Conto por Fernando Andrade
Ele era o único que
poderia tirar aquele anel cravejado de diamante do dedo da senhora Rosa -
cometida por um enfarto fulminante; indo ao chão do seu apartamento quando teve
o mal súbito. Foi naquele exato momento; o capricho do destino uniu a riqueza à
posse num elo macabro de piada soturna. Pois aquilo valia trinta mil reais e
por um detalhe indigesto de quem a achou morta, o anel estava preso ao seu dedo
por ter o dedo inchado após a morte. Não haveria de tirá-lo dali sem retirar o
dedo da senhora e, portanto só Doutor Fausto poderia isolá-lo da carne humana
antes que esta se decompusesse. Como estava fora do seu alcance ele próprio
levar só o dedo da senhora, teria ele que deslocar o corpo da velha sem que
ninguém notasse. Desceu o corpo pela escada de serviço e lá na garagem às 3
horas da madrugada, o colocou no seu carro. Para mantê-la firme sem cair,
amarrou os braços e as pernas às maçanetas do carro mantendo a defunta
equilibrada. Ainda bem que ela estava em trajes sociais, porque não se via
trocando roupa de uma senhora de 80 anos sem ela poder se defender.
Naquela hora a cidade continha elementos que
para ele se aproximavam do que ele era e do que estaria a fazer. Sentiu-se mais
seguro porque tudo acontecia na ausência de luz, o medo, o terror mais sacro, a
essência da natureza mais cruel era idealizada por escritores e poetas naquele
período do dia. E era sempre no trajeto de algo lúgubre como ele estava fazendo
que a consciência não lhe permitisse dilemas morais. Chegou à casa do Doutor
Fausto e montou senhora Rosa nas costas, carregando ela pelo jardim do médico.
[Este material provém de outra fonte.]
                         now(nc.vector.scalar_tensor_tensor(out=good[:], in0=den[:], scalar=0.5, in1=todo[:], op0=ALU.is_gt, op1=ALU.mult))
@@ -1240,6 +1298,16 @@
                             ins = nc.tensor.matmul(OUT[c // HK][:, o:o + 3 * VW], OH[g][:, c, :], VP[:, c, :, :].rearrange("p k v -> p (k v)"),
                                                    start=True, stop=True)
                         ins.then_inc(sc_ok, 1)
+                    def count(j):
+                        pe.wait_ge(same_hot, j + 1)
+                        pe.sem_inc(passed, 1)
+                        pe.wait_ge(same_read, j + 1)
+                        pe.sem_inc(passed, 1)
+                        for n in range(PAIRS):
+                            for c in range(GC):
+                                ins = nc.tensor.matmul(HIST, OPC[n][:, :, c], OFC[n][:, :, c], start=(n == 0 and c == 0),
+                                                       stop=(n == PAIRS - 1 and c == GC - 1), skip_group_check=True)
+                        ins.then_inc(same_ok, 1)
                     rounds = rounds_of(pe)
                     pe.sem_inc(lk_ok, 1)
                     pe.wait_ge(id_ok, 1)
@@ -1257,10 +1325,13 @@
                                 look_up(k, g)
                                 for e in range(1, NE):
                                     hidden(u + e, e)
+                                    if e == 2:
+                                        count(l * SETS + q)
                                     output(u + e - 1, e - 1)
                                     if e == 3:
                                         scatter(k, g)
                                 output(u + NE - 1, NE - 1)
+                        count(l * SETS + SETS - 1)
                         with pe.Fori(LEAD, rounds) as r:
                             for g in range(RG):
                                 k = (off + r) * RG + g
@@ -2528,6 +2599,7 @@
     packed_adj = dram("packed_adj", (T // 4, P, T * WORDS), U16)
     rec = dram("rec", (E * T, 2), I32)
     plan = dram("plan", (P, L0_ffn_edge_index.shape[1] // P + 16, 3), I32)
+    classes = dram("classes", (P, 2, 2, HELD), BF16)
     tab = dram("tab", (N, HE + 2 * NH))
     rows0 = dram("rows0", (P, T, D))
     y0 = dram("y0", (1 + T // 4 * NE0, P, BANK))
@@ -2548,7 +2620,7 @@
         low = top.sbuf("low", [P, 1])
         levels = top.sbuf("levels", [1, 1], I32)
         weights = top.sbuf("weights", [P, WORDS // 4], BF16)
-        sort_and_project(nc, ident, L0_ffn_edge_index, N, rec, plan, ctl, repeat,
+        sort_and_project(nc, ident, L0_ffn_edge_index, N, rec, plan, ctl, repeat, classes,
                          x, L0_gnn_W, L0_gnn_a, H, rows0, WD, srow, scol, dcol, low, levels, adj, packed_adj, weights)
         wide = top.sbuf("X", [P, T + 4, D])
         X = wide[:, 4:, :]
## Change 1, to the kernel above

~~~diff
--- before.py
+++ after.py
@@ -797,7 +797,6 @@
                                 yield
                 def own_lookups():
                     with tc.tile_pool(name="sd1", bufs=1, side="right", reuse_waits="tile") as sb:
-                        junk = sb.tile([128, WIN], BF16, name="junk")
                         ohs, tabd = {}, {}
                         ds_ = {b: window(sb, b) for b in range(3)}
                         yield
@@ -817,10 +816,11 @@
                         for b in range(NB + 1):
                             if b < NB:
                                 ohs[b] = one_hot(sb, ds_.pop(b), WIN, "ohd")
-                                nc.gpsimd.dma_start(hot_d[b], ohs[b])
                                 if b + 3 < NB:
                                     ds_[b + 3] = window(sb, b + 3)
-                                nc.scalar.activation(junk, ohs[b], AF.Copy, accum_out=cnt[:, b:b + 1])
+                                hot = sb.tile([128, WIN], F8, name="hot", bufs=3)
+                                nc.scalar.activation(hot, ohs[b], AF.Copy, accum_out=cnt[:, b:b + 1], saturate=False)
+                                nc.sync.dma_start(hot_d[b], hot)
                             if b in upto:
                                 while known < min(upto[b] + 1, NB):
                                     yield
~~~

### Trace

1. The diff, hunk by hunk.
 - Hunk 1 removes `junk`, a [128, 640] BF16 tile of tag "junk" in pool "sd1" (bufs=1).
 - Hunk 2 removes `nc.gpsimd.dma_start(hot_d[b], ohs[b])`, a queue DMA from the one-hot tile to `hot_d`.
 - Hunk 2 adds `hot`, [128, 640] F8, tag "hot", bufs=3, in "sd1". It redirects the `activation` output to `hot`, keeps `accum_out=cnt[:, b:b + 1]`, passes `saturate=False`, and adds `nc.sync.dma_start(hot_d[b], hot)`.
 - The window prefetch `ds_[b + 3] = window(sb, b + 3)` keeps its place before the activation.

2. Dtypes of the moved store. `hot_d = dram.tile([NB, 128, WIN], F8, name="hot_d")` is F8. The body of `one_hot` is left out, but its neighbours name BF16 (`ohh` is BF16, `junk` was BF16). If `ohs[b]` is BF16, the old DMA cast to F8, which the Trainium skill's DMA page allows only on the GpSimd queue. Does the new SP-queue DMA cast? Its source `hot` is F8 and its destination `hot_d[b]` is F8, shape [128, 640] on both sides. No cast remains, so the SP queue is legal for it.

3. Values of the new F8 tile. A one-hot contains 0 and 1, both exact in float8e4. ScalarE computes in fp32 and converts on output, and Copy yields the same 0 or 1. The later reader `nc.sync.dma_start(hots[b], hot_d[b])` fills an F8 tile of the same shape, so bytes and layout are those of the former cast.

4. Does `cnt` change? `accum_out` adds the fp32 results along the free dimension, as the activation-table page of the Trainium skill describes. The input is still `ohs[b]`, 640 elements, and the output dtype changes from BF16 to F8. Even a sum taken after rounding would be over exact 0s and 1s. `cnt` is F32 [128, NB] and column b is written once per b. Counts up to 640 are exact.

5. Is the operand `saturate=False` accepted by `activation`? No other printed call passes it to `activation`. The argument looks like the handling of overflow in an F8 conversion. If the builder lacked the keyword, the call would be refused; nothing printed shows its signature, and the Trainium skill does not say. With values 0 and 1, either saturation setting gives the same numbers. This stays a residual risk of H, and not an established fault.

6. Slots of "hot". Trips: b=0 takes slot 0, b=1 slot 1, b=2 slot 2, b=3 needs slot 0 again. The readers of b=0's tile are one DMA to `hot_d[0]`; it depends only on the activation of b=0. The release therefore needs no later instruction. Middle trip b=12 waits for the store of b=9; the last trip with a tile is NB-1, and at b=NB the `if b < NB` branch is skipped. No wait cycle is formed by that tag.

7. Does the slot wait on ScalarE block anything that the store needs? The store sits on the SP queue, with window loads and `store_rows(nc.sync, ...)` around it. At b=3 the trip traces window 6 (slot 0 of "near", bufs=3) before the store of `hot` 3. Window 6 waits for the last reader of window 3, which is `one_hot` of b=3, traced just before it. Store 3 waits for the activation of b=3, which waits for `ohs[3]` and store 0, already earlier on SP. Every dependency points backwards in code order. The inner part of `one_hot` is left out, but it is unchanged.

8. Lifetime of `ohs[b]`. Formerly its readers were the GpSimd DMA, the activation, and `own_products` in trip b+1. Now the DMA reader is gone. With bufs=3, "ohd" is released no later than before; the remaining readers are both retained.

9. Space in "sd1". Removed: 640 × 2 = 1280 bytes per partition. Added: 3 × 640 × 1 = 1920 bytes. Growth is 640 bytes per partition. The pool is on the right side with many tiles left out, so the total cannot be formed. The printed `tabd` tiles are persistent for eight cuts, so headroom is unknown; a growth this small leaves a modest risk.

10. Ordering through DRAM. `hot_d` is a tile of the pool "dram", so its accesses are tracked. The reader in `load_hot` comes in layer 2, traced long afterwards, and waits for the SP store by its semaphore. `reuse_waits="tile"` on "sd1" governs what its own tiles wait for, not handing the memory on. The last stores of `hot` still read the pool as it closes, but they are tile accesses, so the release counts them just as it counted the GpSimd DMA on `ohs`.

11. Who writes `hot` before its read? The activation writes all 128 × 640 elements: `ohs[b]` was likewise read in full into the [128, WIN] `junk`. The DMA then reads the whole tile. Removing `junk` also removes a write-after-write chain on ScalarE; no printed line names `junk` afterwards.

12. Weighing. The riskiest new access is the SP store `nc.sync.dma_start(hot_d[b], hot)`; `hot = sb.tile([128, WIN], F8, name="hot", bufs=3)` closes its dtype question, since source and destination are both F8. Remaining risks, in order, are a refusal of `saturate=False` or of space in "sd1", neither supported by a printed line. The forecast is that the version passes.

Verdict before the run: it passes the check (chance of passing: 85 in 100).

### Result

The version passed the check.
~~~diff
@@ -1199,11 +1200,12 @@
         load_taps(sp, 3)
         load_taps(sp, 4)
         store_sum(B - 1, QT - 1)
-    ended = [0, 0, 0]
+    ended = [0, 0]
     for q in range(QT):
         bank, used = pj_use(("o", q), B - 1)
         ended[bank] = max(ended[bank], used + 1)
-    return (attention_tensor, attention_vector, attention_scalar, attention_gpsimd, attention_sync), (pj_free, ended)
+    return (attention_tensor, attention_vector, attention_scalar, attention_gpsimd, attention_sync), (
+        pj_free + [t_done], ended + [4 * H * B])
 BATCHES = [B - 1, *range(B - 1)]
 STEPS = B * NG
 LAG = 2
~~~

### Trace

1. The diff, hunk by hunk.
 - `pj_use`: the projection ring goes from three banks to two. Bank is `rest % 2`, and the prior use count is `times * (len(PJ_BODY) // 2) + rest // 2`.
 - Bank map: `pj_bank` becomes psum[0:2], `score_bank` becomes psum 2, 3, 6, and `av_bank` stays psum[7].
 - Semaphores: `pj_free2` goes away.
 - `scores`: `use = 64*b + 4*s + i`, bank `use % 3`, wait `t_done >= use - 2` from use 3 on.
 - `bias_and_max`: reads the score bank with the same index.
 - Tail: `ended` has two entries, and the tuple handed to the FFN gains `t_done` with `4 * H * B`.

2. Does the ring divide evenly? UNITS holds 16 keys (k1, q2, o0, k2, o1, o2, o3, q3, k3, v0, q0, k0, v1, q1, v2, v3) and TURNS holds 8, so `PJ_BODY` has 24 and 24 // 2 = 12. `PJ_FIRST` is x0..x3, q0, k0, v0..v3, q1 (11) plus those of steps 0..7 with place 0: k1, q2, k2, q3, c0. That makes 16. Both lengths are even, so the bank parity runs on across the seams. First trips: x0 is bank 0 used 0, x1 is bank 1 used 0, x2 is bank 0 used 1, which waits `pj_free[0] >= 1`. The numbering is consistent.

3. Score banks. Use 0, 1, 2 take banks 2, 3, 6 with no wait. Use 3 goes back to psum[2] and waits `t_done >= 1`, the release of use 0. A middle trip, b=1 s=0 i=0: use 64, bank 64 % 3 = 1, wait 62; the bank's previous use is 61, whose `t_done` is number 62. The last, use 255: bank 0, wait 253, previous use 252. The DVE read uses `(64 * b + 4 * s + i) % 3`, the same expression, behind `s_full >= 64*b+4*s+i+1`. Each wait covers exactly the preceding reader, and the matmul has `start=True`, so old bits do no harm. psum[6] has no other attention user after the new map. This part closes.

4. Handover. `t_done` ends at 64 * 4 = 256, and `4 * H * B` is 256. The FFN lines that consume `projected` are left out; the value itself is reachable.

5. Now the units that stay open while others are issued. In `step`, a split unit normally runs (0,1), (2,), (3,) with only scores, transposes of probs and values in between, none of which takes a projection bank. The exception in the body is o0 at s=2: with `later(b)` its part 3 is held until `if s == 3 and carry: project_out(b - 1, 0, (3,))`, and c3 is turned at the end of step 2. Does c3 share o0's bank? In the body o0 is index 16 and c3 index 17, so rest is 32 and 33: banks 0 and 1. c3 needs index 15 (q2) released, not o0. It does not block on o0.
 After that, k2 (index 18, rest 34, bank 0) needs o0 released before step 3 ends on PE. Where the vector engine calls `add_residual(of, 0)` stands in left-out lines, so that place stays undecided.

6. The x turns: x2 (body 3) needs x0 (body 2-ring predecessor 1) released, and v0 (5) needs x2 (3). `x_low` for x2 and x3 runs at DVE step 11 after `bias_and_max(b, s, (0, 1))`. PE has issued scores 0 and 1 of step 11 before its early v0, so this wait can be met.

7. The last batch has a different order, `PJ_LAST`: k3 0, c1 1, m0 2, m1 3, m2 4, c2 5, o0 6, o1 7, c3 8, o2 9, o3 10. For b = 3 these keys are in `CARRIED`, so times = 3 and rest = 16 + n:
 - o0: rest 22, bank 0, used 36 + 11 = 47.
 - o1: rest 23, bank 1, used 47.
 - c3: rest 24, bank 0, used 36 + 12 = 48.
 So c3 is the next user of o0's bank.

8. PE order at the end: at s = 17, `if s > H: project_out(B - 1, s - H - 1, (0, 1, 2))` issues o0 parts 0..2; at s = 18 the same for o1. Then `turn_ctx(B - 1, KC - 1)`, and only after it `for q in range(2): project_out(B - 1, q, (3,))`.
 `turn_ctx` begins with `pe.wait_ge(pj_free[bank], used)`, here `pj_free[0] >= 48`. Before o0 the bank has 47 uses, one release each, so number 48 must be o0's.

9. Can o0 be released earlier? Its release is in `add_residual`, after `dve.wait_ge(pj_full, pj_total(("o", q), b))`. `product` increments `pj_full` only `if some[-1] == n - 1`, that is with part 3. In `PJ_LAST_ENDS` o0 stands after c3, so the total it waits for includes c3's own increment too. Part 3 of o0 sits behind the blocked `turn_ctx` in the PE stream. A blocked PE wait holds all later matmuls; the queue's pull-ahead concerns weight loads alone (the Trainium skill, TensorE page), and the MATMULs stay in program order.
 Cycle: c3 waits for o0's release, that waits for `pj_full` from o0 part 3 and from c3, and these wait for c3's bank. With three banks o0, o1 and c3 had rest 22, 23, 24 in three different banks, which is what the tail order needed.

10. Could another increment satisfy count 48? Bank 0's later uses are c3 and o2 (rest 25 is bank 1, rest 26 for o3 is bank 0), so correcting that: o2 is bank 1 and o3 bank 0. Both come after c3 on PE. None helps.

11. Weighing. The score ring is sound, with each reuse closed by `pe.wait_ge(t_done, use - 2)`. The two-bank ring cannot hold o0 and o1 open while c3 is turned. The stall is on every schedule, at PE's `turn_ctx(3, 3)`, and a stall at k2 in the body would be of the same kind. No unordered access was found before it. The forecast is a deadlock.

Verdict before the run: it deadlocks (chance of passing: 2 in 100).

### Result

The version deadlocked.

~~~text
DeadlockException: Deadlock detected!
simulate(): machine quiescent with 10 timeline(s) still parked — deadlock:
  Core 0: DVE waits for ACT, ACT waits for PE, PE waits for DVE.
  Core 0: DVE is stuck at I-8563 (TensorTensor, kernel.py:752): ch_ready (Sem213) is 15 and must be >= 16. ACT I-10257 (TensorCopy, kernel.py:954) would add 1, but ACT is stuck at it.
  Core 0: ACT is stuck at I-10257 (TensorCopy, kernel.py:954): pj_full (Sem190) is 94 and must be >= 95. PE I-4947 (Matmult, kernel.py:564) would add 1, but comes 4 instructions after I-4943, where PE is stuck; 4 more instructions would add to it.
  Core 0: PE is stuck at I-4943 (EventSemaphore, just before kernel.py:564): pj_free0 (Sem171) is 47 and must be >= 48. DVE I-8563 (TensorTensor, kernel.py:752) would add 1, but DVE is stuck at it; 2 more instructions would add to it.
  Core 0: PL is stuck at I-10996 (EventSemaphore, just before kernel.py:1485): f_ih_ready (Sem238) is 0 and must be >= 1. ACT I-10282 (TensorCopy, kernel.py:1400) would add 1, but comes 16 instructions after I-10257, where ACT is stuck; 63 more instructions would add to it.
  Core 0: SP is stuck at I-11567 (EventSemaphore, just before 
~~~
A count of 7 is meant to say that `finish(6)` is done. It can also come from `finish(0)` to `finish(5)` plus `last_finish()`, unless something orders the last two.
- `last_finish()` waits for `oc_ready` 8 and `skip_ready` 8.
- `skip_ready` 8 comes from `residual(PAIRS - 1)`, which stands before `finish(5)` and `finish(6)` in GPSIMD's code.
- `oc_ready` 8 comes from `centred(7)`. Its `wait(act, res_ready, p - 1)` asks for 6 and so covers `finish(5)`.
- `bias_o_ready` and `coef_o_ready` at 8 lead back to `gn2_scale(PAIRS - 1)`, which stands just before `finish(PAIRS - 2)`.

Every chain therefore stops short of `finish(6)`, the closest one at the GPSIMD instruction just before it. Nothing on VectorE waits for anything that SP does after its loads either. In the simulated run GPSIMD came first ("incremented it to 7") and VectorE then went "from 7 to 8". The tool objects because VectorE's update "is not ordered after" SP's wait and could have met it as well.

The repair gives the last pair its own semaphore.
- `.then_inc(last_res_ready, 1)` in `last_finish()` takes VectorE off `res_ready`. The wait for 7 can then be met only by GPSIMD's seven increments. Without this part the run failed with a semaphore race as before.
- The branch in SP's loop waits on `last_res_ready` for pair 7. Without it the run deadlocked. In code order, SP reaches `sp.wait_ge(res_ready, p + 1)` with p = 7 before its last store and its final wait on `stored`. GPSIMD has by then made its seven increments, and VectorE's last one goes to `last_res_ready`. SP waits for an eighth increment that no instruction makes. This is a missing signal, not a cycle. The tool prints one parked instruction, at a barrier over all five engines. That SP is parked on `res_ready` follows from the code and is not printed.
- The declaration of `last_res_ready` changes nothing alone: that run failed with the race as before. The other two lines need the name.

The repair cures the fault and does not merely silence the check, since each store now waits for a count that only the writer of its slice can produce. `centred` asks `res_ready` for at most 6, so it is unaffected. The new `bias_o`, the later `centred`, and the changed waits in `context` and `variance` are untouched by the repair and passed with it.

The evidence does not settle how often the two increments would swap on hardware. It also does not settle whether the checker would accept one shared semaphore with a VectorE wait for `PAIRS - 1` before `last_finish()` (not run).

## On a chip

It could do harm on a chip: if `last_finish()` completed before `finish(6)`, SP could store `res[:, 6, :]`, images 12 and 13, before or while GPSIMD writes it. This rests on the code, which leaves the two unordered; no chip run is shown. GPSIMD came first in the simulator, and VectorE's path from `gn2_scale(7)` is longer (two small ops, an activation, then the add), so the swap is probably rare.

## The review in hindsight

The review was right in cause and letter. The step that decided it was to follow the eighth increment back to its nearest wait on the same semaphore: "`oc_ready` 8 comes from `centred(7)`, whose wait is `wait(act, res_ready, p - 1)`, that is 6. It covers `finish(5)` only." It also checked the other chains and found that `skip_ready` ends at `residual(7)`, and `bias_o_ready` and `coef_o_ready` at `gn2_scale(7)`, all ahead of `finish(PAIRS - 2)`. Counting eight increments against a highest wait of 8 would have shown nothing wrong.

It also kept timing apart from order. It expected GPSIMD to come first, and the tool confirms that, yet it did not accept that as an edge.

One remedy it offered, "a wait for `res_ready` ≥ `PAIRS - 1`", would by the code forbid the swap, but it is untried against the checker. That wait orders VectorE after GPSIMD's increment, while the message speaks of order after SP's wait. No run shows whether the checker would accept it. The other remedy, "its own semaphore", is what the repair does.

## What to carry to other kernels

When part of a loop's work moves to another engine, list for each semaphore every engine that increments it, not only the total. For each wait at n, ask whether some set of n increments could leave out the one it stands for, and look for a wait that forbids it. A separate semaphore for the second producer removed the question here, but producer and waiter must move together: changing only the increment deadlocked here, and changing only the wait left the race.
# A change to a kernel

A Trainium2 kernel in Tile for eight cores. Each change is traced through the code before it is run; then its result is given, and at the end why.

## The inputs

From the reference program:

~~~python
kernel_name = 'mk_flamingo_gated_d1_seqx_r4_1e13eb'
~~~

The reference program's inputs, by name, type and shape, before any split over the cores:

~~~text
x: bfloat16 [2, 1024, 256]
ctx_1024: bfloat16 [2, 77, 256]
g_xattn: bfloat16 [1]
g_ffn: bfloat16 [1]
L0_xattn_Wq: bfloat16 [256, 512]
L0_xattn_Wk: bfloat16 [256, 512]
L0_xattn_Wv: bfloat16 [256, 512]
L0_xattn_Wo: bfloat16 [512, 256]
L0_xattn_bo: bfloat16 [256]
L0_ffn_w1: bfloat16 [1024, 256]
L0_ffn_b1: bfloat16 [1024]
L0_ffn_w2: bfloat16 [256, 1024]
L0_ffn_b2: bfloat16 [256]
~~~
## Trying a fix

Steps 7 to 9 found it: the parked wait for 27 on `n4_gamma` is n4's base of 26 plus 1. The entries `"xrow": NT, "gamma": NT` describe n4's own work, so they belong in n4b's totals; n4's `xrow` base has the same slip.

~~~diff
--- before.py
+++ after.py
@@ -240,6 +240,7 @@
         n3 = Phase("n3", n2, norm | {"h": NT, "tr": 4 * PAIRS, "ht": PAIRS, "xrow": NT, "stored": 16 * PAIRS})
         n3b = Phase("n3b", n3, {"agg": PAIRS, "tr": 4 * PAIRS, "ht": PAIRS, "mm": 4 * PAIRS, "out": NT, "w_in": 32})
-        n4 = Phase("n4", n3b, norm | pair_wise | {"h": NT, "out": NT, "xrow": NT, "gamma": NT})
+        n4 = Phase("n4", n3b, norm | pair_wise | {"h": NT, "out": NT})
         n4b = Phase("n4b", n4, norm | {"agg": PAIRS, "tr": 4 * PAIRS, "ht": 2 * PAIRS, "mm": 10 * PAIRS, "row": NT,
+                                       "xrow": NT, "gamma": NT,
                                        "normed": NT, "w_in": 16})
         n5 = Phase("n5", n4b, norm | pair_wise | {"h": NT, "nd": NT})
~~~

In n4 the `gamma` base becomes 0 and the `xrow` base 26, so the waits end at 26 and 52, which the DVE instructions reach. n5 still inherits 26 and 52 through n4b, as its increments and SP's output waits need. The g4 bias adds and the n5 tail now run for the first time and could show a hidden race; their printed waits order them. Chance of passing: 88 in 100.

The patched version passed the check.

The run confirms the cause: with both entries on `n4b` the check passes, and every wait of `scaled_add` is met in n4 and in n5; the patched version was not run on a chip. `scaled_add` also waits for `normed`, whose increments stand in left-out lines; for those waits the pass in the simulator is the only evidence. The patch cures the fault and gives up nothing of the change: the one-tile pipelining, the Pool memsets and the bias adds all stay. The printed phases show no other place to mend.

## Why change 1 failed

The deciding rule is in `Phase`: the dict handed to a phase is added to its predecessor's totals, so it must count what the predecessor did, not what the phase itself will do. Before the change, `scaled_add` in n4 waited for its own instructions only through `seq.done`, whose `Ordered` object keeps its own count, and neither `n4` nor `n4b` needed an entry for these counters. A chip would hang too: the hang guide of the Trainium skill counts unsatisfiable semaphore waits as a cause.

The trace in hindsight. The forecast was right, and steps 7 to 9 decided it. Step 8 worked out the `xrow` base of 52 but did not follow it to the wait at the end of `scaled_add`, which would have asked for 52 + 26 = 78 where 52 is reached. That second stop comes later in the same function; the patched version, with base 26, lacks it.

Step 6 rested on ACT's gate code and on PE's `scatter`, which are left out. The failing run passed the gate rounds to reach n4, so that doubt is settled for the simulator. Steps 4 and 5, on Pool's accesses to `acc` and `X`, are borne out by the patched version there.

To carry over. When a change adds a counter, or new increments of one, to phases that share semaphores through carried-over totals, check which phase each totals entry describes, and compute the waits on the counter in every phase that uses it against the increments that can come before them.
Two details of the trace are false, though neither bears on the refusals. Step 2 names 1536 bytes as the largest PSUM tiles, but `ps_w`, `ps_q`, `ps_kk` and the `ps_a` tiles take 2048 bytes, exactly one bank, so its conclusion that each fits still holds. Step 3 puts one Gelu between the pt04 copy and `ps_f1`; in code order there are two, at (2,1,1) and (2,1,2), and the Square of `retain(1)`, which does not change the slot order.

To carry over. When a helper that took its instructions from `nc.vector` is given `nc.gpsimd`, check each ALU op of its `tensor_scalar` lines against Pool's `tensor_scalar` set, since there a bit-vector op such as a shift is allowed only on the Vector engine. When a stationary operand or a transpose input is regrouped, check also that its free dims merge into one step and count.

A depositou num sofá da sala do médico que examinou quando aproximadamente
teria acontecido o enfarte. Ali combinaram repartir o dinheiro pela metade,
pois um achou a riqueza e o outro tinha o ofício para trazer a posse desta
riqueza. Doutor Fausto com bisturi afiado foi raspando a pele e a carne do dedo
da Rosa até ele ficar mais “magro”. Foi quando viram que aquele anel não era o
de brilhante.
Revistaram-na as
suas roupas íntimas e ali encontraram um pedaço de papel com a seguinte
mensagem. "De algo tão valioso para
algo tão íntimo". Eles sabiam que ela tinha um anel que valia muito
dinheiro. O único lugar que poderia ser-lhe tão íntimo era o canal vaginal de
Rosa. O dilema moral estava posto com todas as letras, nem ele nem o doutor
Fausto suportariam ter tal ambivalência mesmo por 30 mil reais.
Doutor Fausto
meditou no que iria fazer e falou a ele que não poderia tocá-la tão intimamente
por ser médico ginecologista. Estava fora ao seu alcance aviltá-la desta
maneira, ele examinava mulheres vivas e com seus consentimentos. Ele tentou
colocar mais grana na mão do médico, mas recebeu como reposta arrume outra
pessoa. Saiu com ela nas costas e a enfiou dentro do carro, agora sem nenhuma
preocupação de segurá-la para não cair. Já tinha alguém em mente e foi naquela
hora mesma procurá-la. Ela não dormia a noite, trocava a noite pelo dia. Quando
chegou reparou que a porta estava aberta e perguntou por Conceição, a voz
clamorosa veio do banheiro. Quando saiu; ele viu que ela conhecia cada vez aonde
pisava, sua visão não lhe fazia mais falta. Contou por alto a estória e detonou
a ida ao Doutor Fausto para que não a contrariasse. A moça pediu para tirar a
roupa da senhora e deitá-la no chão. No chão? Perguntou ele. Assim o fez com
algum pudor, pois algo dizia que estava atravessando um terreno pantanoso onde
não haveria como não se atolar. Conceição abriu as pernas de Rosa e enfiou o dedo
lá dentro vasculhando a parte mais para fora e tocou em algo que parecia
circular. Quando tirou, ela pelo tato sorriu e ele ao olhar para aquilo sentiu
um combinado de nojo e desespero. Não havia anel nenhum ou talvez algo
simbólico como uma camisinha masculina; o que para senhora Rosa parecia íntima
até se poderia conjeturar que ela mantivesse uma vida sexual. Mas no papel
haviam escrito valioso e com todas as informações que ele tinha colhido sobre
ela, a herança do filho milionário e a compra do anel num leilão.